Dayenu’s emphasis on “climate justice” is a response to studies showing, for example, that adverse links between air pollution and preterm birth or low birth weight are highest for babies born to black mothers. A meta-analysis in the journal of the American Medical Association confirmed the correlation and concluded that the damage to babies’ health will continue to grow as climate change worsens.

The climate crisis disproportionately impacts “those who have been historically marginalized: people living in the global south, in poverty, in particularly vulnerable areas, and people who experience racism and other kinds of bigotry,” Rabbi Rosenn told The Jewish Week.

Noting that Dayenu is Hebrew for “enough,” Rabbi Rosenn said the name was chosen because it says “we have had enough with this destruction and being on the path that is neither just nor sustainable,” and it is also saying “we have enough” in terms of the “science, technology and capacity to ensure a just and sustainable world so all can have enough.”

Dayenu founder and CEO Rabbi Jennie Rosenn: The climate crisis disproportionately impacts “those who have been historically marginalized.”

Dayenu is joining several grassroots Jewish environmental groups currently at work on the issue, among them Hazon, Jewish Earth Alliance and Jewish Climate Action Network (JCAN). Adrienne Leveen, a co-founder of JCAN-NYC, said Dayenu will “help connect grassroots Jewish climate groups with a larger national movement focused on climate justice.”

Dayenu is getting out its message through what it calls Dayenu Circles, small groups of five to 10 people who meet monthly to engage in Dayenu-led climate campaigns. The first one has been established by 15 members of Congregation Beth Elohim, a Reform synagogue in the Park Slope section of Brooklyn. Lisa Cowan, the group’s leader, said they are participating in Dayenu’s Just Green Recovery campaign and are “thrilled to have this new pathway to advocate for climate solutions.”

Rabbi Jonah Pesner, director of the Reform movement’s Religious Action Center, said his organization is “working closely with Dayenu to mobilize Reform Jewish voters to address this issue.”   

Presumptive Democratic presidential nominee Joe Biden has said that if elected he would elevate the issue of climate change and consider it a national security priority. He has outlined a plan, what he calls a “Clean Energy Revolution,” to address what he said is “a grave threat” so that the U.S. can “lead the world in addressing the climate emergency.”

President Donald Trump has widely rolled back measures meant to address climate change. When U.S. government scientists released their latest volume of the National Climate Assessment, Trump rejected its central finding that emissions of carbon dioxide are caused by human activities and causing lasting economic damage. He has also begun the yearlong process of withdrawing the U.S. from the Paris climate treaty that has been signed by nearly all nations to reduce fossil fuel emissions. He called it flawed, said it protects polluters and is too costly. In addition, he has moved to weaken fuel economy standards for cars.
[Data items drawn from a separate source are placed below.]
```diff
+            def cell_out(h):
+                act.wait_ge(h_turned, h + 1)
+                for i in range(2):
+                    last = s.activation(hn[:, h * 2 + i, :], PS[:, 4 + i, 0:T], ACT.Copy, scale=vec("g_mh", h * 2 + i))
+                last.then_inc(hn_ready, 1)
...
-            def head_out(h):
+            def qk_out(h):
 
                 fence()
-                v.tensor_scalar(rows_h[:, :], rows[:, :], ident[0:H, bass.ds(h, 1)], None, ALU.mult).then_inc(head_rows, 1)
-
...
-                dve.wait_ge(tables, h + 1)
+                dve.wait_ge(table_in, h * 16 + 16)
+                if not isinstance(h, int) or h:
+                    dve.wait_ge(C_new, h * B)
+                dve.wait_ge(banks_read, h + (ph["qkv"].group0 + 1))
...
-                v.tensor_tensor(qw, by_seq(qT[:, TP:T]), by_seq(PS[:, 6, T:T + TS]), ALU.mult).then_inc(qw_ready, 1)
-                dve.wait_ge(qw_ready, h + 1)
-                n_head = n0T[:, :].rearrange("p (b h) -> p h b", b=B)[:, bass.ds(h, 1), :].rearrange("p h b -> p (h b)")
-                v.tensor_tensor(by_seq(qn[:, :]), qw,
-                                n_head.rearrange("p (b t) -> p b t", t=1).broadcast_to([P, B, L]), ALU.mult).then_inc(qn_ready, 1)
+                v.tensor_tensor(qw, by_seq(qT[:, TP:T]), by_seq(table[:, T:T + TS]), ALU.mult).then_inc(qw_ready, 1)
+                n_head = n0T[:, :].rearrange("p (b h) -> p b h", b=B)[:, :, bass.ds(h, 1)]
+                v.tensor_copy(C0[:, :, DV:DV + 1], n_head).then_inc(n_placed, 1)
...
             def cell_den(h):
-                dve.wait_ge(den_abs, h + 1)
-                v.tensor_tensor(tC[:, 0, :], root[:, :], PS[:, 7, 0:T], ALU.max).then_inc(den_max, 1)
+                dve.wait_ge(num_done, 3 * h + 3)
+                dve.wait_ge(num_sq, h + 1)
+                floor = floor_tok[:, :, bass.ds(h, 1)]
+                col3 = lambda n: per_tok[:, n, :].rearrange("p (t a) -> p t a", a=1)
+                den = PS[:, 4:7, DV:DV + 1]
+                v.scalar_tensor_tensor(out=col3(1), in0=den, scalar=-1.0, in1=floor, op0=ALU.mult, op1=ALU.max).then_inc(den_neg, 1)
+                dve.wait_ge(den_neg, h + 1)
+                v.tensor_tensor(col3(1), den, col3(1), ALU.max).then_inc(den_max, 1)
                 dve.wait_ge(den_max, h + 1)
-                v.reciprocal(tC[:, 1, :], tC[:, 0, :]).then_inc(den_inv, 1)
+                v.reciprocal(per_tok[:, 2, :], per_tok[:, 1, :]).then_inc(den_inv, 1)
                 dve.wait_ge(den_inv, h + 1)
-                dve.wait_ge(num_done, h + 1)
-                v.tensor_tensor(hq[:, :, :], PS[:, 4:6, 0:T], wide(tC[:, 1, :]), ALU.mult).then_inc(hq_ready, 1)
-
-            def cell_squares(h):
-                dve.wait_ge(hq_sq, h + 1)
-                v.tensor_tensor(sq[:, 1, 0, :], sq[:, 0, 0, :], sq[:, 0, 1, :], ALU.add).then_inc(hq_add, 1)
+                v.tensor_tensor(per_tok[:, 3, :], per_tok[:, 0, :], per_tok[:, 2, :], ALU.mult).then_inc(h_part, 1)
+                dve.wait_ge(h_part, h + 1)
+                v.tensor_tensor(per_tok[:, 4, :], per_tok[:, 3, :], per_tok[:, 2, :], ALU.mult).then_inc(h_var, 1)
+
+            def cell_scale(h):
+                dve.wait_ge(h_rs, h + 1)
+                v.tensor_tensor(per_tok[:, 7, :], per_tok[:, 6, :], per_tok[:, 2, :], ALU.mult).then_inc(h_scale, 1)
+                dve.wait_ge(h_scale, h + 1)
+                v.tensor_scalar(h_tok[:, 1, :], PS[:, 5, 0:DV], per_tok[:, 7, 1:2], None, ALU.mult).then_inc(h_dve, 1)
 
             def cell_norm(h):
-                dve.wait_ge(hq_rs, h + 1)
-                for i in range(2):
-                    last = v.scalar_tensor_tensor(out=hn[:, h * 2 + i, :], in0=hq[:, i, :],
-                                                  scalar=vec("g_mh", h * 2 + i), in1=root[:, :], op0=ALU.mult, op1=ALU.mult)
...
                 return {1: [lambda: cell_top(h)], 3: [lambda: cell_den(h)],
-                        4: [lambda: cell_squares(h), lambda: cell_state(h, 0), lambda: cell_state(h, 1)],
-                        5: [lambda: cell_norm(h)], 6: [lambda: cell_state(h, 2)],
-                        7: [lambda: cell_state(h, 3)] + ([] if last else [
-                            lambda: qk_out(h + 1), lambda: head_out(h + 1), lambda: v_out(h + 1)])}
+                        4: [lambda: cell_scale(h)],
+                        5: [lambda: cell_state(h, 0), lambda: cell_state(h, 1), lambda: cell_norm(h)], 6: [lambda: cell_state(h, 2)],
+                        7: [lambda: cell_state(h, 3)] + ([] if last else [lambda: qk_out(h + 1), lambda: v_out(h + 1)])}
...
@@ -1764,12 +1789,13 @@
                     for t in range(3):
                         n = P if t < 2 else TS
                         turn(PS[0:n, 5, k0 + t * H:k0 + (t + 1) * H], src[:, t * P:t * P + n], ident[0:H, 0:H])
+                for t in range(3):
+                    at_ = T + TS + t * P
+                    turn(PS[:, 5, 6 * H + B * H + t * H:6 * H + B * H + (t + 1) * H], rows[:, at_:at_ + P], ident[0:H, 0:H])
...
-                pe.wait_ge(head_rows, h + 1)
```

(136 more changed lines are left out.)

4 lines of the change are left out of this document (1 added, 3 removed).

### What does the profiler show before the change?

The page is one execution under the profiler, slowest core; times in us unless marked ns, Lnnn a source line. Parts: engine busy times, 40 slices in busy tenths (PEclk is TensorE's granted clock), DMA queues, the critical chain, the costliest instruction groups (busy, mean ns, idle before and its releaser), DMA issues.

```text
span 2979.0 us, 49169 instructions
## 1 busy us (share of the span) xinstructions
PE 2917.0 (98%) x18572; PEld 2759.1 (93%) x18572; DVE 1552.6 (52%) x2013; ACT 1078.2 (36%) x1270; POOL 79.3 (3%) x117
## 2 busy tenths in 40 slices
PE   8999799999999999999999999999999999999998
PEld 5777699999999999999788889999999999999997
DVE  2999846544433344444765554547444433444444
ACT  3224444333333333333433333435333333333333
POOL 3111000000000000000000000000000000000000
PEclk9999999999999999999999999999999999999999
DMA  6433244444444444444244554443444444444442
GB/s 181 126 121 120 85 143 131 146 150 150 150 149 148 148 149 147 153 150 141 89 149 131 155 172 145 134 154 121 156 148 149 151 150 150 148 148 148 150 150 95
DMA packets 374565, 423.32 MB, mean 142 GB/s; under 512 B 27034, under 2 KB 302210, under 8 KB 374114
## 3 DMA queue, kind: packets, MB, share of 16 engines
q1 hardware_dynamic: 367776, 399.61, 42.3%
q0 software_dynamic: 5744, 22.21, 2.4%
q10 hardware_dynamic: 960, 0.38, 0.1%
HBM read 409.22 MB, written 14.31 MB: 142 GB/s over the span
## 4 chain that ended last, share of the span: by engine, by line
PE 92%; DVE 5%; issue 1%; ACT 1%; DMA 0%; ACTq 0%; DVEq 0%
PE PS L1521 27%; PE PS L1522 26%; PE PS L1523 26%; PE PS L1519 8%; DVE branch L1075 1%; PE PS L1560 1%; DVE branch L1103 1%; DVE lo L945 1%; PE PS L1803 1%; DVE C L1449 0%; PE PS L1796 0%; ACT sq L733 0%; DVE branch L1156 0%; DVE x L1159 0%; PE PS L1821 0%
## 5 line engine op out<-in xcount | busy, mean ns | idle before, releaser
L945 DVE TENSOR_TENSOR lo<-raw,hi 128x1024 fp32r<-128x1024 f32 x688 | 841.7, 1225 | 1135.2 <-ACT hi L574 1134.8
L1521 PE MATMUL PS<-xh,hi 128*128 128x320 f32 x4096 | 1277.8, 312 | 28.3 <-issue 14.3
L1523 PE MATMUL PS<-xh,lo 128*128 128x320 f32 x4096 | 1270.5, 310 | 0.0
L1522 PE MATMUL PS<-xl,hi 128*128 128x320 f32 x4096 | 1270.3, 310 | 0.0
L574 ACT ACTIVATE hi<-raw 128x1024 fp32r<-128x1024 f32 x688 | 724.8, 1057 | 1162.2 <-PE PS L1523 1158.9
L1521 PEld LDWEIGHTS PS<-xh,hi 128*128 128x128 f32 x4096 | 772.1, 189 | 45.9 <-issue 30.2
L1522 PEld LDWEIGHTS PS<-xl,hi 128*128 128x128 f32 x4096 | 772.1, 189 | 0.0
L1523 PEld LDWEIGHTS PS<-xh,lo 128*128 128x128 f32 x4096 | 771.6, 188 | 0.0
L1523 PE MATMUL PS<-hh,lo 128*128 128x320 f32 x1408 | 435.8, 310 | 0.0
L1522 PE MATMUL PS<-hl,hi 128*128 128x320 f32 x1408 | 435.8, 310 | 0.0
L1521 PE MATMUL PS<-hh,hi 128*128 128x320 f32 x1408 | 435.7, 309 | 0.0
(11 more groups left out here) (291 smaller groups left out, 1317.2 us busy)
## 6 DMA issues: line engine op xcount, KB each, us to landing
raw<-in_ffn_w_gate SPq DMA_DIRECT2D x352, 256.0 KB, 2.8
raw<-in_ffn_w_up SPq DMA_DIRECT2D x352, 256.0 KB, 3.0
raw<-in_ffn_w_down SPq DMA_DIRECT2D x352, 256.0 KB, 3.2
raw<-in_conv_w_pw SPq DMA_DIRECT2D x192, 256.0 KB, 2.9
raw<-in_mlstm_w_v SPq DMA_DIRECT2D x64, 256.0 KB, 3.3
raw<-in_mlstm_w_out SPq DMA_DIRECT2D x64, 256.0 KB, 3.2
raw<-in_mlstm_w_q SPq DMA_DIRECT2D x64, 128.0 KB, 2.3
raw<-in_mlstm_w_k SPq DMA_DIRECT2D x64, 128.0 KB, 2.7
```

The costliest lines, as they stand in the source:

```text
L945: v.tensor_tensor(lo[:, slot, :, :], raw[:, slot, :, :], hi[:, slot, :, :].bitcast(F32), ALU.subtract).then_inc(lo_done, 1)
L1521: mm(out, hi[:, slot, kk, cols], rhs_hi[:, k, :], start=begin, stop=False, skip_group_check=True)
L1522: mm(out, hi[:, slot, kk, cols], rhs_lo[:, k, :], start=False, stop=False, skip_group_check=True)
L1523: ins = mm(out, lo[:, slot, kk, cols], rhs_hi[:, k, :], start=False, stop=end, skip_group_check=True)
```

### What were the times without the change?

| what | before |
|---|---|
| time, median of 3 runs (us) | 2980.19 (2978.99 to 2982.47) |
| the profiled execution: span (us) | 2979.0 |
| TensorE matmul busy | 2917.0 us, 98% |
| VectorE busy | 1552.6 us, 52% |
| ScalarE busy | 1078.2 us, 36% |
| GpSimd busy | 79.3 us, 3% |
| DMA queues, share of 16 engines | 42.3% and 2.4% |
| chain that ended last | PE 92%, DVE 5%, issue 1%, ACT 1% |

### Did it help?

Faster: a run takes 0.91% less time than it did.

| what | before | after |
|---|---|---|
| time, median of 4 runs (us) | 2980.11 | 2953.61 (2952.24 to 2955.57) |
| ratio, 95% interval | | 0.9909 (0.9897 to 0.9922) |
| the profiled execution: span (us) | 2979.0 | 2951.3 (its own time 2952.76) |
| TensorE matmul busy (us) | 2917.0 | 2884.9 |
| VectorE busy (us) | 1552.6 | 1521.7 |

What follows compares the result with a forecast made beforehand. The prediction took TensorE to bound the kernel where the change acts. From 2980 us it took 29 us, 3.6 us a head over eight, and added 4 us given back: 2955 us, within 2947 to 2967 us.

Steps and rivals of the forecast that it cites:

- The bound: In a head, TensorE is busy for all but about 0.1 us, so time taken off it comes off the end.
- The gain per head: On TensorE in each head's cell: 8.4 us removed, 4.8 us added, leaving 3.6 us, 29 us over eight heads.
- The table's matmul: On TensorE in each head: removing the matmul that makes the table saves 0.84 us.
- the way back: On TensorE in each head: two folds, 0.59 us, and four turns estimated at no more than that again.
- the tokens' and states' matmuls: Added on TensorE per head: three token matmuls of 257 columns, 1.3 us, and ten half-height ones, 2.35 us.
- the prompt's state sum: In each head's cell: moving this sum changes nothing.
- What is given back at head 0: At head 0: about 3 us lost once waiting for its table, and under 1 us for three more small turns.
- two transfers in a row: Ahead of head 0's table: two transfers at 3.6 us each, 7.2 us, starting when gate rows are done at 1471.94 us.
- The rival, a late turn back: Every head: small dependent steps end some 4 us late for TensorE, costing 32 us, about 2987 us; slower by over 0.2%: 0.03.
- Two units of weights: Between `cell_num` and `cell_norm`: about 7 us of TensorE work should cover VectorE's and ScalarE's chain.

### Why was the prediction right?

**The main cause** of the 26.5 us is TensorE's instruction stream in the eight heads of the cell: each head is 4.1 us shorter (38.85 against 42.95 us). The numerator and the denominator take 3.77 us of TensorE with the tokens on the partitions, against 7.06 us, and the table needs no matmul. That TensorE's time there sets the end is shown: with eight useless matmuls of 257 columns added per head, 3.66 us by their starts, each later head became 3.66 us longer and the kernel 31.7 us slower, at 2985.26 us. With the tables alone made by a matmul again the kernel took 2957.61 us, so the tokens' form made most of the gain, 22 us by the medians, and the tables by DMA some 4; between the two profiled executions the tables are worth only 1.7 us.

Dayenu hopes that climate will be a factor in the coming election. A majority of Americans (63 percent) report seeing the effects of climate change in their own communities, according to the Pew Research Center, and 60 percent said they believe it is a threat to the well-being of the United States — as high a figure as in any Pew survey going back to 2009. Fully 65 percent believe the federal government should do more — including more than half of Republicans and an overwhelming number of Democrats.
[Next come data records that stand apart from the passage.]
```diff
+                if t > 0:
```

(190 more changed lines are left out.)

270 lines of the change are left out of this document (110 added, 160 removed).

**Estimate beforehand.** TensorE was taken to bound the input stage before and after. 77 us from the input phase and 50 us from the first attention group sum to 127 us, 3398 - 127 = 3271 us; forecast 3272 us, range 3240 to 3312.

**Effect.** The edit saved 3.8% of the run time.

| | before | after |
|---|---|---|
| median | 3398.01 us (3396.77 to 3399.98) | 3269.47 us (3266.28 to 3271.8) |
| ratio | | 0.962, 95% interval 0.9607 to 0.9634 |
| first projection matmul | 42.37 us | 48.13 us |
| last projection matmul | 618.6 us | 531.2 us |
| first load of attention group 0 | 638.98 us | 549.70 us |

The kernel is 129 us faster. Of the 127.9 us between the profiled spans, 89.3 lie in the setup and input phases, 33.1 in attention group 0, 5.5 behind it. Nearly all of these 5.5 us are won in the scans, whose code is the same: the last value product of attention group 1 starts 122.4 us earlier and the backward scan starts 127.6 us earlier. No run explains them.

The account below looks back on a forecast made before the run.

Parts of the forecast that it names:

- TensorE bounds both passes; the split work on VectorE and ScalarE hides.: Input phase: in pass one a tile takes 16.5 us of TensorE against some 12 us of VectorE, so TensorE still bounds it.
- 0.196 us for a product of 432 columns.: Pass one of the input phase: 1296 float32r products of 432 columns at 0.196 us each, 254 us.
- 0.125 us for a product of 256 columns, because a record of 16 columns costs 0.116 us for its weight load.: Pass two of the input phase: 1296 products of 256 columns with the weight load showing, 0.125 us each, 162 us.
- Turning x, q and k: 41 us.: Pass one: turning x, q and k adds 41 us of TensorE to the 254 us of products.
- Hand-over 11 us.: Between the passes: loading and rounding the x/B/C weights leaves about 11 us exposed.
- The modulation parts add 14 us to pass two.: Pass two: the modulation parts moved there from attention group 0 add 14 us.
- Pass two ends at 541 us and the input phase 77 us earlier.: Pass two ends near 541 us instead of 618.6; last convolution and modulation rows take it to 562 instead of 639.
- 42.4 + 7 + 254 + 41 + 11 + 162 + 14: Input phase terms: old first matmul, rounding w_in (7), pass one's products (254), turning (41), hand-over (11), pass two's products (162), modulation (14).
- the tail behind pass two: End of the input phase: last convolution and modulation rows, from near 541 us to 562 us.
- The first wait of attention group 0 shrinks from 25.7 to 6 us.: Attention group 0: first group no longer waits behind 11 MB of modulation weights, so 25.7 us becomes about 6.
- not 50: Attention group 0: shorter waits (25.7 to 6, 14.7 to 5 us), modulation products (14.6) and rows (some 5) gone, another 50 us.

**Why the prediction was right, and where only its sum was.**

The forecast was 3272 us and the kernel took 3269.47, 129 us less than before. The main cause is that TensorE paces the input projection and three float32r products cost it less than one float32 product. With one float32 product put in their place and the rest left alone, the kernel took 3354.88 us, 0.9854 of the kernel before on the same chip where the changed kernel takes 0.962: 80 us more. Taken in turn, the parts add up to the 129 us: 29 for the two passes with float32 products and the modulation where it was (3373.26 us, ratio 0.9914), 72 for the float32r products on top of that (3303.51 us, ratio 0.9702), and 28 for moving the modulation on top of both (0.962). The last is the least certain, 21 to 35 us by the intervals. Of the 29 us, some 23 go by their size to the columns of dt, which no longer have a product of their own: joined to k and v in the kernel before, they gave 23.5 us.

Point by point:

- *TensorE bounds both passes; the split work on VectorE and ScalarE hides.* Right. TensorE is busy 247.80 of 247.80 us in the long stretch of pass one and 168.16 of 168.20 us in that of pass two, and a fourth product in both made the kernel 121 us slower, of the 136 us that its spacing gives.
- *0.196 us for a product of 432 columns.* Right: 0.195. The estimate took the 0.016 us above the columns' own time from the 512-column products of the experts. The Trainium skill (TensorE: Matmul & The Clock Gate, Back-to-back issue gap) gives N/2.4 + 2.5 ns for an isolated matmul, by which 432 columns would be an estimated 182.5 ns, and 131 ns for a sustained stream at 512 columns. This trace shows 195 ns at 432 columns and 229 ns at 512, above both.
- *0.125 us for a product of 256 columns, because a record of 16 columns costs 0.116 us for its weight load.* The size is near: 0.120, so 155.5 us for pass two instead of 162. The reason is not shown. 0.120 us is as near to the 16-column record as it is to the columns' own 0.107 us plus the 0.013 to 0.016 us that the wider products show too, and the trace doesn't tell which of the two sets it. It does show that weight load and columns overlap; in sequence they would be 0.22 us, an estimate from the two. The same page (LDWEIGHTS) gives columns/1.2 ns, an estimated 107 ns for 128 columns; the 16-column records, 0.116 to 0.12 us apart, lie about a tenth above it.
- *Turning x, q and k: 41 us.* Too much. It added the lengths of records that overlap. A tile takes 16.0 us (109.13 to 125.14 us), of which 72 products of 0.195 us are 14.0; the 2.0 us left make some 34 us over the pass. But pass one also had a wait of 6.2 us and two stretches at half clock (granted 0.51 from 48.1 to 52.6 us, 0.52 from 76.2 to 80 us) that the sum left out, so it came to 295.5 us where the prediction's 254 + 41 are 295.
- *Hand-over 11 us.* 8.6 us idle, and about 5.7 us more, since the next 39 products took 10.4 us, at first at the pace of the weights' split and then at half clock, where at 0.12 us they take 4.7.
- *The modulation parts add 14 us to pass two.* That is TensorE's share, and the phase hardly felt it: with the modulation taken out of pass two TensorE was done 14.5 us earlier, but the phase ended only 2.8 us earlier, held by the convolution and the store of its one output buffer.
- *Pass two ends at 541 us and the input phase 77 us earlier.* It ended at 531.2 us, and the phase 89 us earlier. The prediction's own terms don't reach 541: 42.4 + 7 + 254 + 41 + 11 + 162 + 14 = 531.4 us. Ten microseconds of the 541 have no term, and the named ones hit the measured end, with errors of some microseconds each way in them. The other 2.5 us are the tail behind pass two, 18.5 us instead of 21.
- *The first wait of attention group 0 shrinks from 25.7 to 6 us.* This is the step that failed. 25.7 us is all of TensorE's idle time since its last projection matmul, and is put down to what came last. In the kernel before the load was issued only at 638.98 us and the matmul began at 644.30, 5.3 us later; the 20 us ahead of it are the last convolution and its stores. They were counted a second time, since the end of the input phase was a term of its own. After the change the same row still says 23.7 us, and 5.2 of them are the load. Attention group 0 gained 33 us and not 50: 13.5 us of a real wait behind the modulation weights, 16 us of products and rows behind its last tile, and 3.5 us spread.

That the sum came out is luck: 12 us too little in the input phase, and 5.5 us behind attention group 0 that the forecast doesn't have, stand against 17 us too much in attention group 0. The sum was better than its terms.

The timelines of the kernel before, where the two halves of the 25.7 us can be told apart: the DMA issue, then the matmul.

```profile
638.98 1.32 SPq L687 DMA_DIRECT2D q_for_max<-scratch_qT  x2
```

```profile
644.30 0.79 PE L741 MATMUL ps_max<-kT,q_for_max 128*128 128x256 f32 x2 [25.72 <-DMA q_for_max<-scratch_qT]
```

“Solar energy is the cheapest form of energy and the reason we still burn oil and gas is because we have the infrastructure and the companies running them don’t want to close them down because of shareholder value,” said Aroneanu. “The technology [for clean energy] is there, what is lacking is the political will and investment in clean energy infrastructure. There are tax credits that are about to expire for solar and wind that Congress is considering continuing. We have to invest money up front to get a good return later.”